Of course, this is just the reality of the way society has changed with the times, and how the frequency of dating, having also increased dramatically in the wake of technology, has become less formal and more non-committal.
All this means that texting has not only affected dating; it has also changed our expectations regarding communication in relationships.
Since it’s so easy to blast off a message to the person you’re seeing, it has for most people become an expected element of their daily partnership.
Let’s say you and the man you’re seeing have a habit of texting throughout the day.
If one afternoon you don’t hear from him for several hours longer than you’re used to, then you may start to wonder if something is wrong, or wonder what he’s doing, or who he’s with.
Has something bad happened, or is he hiding something?
This need for constant connection can be lethal to a relationship, which is why it’s crucial that you know when and how to text your man, whether he’s a long-term partner or a new date.
The idea of texting has changed that way we look at relationships in the modern era.
Sure, we may connect with others more over text than we would without it, but when it comes to relationships, remember this: in the days of carrier pigeons, lovers were satisfied receiving word from one another every few months, and survived just fine.
You really don’t need to be texting him every few hours . . .
Also when couples—brand new or long-term—get into the habit of having all of their conversations via text, problems are bound to arise for two major reasons.
First, because it’s practically impossible, not to mention time consuming, to clearly communicate complex feelings and issues through text messages.
Second, because texts are just words on a screen, left to be interpreted by the person on the receiving end who comes to the reading with any number of biases, insecurities, or expectations.
In other words, they lack a sense of your tone.
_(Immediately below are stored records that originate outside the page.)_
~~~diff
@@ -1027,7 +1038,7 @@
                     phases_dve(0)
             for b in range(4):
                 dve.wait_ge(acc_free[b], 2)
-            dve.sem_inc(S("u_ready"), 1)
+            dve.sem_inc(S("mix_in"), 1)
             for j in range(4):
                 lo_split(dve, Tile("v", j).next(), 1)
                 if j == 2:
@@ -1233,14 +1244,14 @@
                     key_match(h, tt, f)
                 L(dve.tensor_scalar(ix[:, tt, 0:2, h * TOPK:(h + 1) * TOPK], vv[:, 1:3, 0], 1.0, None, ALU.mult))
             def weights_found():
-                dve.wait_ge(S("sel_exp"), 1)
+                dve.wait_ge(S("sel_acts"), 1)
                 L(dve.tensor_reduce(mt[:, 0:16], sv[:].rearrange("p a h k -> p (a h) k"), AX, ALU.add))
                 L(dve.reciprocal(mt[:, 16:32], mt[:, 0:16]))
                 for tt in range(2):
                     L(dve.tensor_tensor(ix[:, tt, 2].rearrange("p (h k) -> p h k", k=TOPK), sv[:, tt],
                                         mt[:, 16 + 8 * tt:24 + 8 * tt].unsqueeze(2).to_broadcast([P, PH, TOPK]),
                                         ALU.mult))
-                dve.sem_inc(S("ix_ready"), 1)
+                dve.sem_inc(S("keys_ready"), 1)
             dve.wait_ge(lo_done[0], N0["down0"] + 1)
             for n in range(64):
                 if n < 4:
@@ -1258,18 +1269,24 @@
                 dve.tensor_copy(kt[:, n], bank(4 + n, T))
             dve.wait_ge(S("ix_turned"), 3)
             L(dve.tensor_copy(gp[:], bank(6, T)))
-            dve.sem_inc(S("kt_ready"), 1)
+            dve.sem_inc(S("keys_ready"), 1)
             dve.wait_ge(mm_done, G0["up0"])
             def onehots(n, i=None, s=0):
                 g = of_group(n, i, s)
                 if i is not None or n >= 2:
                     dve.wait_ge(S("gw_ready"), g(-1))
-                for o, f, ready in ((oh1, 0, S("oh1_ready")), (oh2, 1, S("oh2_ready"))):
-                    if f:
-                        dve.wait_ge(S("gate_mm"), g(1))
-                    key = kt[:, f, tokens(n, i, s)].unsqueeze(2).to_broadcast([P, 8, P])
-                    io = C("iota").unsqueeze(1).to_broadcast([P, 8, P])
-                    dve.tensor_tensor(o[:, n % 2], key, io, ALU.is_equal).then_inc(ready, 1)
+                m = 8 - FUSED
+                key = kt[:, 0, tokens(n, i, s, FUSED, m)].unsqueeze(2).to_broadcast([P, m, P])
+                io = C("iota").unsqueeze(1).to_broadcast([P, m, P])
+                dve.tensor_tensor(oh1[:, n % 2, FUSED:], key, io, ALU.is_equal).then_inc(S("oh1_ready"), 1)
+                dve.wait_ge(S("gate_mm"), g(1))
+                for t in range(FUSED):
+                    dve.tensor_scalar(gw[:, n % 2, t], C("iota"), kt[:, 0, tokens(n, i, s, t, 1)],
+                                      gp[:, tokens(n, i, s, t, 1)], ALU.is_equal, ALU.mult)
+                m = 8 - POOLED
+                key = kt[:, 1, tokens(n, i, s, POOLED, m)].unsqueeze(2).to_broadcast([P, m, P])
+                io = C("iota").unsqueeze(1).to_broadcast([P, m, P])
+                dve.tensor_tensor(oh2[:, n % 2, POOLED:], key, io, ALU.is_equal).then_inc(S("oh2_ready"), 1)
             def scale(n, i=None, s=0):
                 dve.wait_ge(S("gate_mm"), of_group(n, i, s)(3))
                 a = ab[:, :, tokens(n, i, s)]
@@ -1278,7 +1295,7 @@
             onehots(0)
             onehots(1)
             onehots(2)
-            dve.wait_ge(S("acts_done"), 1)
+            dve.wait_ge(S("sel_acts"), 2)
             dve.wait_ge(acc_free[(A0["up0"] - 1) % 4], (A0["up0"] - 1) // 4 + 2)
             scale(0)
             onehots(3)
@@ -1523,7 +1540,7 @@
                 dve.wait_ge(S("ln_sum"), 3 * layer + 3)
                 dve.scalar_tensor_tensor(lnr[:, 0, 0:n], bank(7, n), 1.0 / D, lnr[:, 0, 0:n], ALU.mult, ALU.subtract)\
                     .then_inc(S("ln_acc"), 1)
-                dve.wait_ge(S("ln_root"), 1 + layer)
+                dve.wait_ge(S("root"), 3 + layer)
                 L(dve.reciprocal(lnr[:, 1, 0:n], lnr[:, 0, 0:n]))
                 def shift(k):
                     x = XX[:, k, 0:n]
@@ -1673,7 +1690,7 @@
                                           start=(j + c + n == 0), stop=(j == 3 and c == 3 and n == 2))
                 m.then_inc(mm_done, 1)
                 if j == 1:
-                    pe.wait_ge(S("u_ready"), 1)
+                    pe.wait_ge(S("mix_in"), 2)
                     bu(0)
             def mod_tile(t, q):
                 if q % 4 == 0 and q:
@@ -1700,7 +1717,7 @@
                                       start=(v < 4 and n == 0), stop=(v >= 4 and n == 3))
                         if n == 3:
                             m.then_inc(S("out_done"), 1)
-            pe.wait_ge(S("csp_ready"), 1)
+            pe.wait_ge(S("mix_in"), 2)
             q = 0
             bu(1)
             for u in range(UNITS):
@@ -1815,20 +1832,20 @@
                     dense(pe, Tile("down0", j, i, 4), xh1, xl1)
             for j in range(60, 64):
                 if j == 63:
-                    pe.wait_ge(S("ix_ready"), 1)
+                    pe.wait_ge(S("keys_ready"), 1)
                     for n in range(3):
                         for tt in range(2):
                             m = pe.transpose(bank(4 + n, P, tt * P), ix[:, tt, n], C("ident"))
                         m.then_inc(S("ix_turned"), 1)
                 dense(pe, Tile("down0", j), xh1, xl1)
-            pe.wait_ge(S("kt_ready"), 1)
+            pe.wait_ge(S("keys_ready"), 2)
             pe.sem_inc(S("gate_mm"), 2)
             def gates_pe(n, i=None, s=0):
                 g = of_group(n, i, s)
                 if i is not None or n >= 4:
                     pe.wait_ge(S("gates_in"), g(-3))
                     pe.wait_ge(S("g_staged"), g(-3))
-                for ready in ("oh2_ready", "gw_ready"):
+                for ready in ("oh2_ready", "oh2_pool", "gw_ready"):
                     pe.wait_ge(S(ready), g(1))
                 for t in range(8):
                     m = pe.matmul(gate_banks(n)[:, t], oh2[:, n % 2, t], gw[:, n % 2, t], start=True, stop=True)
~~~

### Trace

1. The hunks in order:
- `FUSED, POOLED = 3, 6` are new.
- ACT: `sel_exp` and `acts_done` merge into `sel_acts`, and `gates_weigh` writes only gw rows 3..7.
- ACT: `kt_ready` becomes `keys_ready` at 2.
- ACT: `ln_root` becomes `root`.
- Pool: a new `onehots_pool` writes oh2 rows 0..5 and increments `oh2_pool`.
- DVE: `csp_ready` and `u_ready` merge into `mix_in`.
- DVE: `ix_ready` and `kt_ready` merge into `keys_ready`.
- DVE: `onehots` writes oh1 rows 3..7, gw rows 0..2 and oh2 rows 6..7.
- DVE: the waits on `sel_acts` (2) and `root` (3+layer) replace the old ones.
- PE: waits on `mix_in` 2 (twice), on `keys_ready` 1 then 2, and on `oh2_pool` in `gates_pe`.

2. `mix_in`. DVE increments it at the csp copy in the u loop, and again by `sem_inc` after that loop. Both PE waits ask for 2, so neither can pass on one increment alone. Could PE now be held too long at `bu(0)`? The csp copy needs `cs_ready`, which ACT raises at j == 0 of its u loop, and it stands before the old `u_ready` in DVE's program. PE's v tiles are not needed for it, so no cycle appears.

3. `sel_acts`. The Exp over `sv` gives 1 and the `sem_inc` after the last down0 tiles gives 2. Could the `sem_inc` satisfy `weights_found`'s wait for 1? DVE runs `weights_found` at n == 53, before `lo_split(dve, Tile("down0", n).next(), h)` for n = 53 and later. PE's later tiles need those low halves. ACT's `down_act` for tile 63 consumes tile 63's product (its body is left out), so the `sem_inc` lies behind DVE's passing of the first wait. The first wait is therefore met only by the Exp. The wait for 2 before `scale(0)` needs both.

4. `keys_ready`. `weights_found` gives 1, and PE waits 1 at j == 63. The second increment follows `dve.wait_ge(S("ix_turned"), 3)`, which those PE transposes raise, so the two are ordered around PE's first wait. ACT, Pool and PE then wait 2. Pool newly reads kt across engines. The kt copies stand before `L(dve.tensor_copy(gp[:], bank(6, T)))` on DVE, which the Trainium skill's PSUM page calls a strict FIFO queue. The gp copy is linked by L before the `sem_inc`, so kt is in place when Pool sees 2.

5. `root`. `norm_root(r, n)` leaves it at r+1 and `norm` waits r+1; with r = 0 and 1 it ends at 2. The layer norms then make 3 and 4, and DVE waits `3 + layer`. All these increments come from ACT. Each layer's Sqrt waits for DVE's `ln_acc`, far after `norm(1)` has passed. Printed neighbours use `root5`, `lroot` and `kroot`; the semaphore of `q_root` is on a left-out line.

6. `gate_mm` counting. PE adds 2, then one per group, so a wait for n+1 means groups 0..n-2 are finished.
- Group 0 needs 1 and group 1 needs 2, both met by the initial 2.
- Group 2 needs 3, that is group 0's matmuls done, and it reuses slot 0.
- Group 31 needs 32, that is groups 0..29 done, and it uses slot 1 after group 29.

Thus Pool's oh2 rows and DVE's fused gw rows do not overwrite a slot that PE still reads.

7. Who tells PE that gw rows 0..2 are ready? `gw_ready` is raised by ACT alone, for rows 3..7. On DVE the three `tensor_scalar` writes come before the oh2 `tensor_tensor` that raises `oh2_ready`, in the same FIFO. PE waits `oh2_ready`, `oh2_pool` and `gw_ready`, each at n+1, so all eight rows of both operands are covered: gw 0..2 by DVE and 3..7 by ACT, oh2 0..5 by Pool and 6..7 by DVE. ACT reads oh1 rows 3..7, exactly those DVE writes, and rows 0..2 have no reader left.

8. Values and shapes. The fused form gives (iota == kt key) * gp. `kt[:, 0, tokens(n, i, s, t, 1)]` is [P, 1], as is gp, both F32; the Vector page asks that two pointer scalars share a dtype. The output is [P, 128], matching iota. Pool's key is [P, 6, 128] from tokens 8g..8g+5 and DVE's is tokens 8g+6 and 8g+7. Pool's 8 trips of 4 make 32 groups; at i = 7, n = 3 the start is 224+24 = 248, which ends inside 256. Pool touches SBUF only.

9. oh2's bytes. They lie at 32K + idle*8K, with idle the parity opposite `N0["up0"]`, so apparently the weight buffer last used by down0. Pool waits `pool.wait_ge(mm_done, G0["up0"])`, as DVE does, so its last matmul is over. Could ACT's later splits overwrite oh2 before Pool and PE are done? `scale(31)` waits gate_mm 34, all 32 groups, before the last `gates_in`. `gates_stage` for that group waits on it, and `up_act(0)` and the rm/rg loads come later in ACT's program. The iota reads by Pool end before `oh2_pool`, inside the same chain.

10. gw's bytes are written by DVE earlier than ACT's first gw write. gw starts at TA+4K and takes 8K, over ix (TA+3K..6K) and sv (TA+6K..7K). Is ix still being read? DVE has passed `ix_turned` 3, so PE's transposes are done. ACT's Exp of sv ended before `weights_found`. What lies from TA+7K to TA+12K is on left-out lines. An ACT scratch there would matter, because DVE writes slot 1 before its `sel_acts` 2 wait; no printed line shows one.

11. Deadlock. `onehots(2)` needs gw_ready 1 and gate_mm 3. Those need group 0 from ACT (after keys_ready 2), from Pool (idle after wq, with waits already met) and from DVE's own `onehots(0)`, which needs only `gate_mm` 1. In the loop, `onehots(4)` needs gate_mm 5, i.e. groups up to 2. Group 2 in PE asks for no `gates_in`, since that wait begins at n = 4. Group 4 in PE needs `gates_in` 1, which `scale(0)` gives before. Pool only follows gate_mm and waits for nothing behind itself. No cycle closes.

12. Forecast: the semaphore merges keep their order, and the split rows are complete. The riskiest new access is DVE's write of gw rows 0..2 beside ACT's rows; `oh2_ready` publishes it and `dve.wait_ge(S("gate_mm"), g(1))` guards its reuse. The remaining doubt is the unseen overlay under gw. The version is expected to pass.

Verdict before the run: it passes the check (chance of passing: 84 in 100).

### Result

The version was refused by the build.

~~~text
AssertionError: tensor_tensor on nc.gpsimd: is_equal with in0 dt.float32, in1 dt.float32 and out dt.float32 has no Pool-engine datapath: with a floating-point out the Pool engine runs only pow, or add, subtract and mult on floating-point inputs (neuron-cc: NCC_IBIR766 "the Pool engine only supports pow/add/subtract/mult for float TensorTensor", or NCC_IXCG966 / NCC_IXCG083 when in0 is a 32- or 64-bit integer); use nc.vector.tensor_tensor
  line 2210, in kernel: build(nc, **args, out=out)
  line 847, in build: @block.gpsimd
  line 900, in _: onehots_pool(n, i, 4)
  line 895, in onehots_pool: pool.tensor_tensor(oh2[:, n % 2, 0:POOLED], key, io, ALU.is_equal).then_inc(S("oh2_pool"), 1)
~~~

In fact, I’d actually go so far as saying that texting is less about the words you see and more about the feelings you get when you’re reading them
Before hitting send on any text message, it’s important that you ask yourself whether or not what you are trying to communicate is coming across clearly, and if there’s any way that what you’re sending could be taken out of context.
Keeping your messages short and following up with a call should they grow longer or more complex is a helpful trick for this.
The less you write, the less chance there is that he will misinterpret what you are saying.
Also, avoid using words like “sure,” “fine,” “whatever,” or even “I don’t know.” These may sound innocent to you, but if read in the wrong tone they can seem dismissive and be detrimental to your relationship.
The key here is to send texts that are straightforward and clear, and to not use the medium when feelings are high or your relationship is at stake.
When it comes to dating, texting can be an amazing means for building a bond with a new or potential suitor. When done correctly, it can even ignite a spark that turns into a passionate partnership.
In a relationship, it can be a great way to be playful, flirty, or loving when you’re separated during the day or the workweek.
In order to ensure you’re successful, though, you’re going to need to understand how men communicate— and specifically, how they text.
I hope you loved reading this brief article on the concept of texting in relationships in the modern era.